Что носит мать? Ну уж явно не усы. А вот очки на её улыбающемся личике тоже присутствуют. Мои родители – интеллигенты. Я даже больше скажу – они учителя. Они те самые люди, кто на практике выполняют советский социальный заказ – видит бог, дьявол и Коммунистическая партия Советского Союза, они выполняют его на отлично. За те семь или восемь лет, прошедшие с момента окончания педагогического института и доблестной, энергичной работы на ниве школьной педагогики, они выпустили в жизнь уже не один десяток (а, пожалуй, и не одну сотню) крепко подкованных и твёрдо нацеленных на служение обществу очкастых и патлатых юношей и девушек. Сейчас, спустя годы, вы можете лицезреть их выпускников на рынках и всевозможных торговых развалах городов России и ближнего зарубежья. Выпускники торгуют китайским трикотажем и польской косметикой. Выпускники согреваются в морозы глотком-другим водки, жалуются на боли в пояснице и постоянный рост цен за электричество. Выпускники продолжают надеяться на что-то лучшее.

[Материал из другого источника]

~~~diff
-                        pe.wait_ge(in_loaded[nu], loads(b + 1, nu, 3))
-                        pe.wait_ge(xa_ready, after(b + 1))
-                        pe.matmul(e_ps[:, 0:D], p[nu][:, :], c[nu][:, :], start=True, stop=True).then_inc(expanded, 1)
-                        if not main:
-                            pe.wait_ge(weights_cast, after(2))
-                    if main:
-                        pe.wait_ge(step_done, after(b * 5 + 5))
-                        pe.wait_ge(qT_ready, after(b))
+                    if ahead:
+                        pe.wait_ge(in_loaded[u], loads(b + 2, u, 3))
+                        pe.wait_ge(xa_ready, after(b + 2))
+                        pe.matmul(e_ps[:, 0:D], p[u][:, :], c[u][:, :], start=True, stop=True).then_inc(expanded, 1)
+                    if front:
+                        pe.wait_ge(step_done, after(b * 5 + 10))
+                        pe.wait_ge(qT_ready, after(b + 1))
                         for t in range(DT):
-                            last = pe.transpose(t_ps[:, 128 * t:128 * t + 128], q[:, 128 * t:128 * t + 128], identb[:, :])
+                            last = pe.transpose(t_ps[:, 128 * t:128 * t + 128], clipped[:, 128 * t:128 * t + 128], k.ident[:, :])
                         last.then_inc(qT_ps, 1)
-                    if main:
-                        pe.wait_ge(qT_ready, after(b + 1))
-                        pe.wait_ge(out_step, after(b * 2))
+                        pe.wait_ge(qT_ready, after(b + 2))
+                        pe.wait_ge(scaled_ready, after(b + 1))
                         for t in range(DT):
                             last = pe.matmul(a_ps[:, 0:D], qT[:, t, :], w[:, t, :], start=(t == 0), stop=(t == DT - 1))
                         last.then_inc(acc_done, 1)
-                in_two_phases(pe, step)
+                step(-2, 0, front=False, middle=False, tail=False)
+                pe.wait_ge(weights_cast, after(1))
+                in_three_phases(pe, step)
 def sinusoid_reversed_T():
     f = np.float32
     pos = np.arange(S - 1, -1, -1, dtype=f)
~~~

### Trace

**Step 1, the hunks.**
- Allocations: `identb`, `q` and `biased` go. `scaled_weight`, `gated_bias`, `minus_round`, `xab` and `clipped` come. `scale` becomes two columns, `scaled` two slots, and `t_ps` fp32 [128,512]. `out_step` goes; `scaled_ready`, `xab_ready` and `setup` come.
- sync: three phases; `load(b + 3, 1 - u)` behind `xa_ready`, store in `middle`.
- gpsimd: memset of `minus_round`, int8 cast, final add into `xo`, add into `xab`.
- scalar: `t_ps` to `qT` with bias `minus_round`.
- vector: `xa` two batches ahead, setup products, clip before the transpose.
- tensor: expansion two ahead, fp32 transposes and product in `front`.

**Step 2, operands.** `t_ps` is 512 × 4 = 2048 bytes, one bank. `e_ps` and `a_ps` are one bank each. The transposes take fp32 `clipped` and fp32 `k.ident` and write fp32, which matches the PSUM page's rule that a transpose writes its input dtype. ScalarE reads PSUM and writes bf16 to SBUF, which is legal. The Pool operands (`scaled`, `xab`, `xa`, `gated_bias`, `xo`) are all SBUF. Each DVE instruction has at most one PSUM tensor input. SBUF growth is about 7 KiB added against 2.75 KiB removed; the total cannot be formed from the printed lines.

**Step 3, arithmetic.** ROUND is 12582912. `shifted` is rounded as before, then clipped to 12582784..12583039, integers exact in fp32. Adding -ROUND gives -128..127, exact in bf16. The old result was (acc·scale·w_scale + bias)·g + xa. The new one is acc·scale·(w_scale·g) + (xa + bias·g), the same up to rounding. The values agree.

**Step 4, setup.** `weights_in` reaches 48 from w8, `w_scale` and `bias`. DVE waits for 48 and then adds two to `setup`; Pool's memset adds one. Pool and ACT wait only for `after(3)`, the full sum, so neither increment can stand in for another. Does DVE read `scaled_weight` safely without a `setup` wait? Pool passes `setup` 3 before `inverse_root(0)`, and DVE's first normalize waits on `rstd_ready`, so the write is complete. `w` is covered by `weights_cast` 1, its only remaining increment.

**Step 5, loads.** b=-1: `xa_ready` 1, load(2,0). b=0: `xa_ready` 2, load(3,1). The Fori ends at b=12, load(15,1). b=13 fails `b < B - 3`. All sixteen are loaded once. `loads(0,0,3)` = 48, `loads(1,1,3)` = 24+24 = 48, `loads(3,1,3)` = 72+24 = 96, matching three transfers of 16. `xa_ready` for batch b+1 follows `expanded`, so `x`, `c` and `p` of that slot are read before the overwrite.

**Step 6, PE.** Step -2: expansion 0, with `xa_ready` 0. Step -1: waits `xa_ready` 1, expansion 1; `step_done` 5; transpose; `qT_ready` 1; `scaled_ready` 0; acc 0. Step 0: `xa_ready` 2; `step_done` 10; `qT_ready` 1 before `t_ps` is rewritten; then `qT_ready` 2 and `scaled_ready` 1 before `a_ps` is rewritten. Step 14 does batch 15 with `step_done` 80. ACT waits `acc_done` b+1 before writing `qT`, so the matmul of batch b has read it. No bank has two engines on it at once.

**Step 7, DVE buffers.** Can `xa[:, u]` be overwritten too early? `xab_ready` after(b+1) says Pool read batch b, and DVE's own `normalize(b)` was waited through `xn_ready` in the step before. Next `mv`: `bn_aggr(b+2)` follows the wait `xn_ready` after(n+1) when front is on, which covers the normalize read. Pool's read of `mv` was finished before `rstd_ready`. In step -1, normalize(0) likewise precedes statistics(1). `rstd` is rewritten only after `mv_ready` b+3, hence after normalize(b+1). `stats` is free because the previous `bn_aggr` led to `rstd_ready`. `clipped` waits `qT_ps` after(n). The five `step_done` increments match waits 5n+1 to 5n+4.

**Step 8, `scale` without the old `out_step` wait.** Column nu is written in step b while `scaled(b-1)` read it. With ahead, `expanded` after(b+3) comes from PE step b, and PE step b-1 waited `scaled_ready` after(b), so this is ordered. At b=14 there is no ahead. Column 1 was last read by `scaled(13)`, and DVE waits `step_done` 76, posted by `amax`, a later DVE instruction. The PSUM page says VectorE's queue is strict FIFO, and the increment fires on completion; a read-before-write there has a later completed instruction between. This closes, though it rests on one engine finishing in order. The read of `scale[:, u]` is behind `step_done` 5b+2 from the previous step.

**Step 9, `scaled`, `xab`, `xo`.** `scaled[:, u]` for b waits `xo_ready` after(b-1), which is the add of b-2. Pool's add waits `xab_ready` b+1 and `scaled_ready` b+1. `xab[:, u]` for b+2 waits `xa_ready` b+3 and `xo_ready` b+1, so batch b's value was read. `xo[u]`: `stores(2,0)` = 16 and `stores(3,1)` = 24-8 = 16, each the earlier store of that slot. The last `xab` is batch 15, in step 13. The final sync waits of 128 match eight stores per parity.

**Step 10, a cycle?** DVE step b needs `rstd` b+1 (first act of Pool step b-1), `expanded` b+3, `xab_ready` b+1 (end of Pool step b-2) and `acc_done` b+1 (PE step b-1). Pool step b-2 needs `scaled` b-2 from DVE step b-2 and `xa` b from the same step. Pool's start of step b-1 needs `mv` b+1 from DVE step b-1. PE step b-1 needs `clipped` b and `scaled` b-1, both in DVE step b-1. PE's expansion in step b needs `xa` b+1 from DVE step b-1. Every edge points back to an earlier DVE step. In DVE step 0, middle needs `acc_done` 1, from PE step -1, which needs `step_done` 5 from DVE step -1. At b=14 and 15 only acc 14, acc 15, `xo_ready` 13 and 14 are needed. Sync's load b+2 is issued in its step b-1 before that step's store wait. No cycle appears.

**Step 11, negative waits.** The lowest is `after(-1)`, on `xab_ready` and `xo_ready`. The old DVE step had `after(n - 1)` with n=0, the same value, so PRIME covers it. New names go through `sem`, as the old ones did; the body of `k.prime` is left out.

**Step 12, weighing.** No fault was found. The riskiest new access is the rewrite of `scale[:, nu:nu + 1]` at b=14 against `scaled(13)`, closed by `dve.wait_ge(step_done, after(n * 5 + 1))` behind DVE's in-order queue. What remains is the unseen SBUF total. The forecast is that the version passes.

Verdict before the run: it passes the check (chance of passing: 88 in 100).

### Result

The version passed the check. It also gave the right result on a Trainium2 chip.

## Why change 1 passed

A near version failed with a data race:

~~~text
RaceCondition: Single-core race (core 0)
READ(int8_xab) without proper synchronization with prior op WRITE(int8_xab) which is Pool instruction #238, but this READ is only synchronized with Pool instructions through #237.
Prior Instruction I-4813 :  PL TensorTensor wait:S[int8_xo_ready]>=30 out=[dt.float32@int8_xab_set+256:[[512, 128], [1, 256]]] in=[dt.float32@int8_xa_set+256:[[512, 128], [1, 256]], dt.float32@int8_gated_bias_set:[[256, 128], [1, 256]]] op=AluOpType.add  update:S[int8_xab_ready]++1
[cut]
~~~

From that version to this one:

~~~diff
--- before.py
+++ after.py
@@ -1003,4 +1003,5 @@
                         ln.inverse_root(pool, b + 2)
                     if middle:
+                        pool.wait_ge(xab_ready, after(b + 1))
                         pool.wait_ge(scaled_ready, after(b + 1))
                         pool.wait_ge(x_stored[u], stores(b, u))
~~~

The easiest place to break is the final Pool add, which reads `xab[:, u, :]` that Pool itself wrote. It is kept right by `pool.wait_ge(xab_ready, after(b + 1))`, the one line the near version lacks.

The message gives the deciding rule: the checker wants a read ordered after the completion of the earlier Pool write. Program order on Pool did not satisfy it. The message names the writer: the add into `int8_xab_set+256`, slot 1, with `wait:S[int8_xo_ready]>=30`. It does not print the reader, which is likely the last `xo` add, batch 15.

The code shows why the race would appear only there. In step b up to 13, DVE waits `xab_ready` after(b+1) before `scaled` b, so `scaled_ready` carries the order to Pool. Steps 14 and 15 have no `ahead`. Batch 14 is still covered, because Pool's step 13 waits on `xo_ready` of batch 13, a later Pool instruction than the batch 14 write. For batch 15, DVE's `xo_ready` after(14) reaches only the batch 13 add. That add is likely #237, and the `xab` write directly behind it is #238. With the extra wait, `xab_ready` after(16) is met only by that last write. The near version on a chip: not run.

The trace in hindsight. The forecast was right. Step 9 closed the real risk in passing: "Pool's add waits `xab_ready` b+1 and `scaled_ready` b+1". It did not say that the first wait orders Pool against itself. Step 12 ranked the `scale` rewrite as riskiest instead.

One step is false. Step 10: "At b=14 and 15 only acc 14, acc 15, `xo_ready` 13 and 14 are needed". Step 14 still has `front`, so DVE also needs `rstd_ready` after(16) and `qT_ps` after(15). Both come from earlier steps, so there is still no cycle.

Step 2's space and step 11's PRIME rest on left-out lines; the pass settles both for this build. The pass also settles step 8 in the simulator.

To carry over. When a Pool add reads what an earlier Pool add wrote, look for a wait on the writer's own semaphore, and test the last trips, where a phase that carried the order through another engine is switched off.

Мои родители не виноваты. Они не знали, что когда-то к нам заявится чуждый их убеждениям и физиологии общественно-политический строй. Они никак не могли предвидеть подобного развития событий. Впрочем, повинуясь стремлению рассматривать явления не однобоко, а с диалектической двурогостью, я могу заявить: а кто вообще решил, что эти выпускники, ставшие рыночными торгашами, неудачники или что-то в этом роде? Кто вообще решил, что советский социальный заказ состоял в создании инженеров и педагогов, а не рыночных торговцев? Ведь силы зла не один день готовили наступление частнособственнических армад на бедный Советский Союз. Они знали, что им понадобятся рыночные торгаши, а кто на эту роль подходит лучше, чем педагоги и инженеры? Так что советский социальный заказ понимался в те времена неправильно, истинная его сущность скрывалась от народа, просто об этом кроме зловещего капиталистического войска тьмы, уже почуявшего в советском строе слабину, ещё никто не знал.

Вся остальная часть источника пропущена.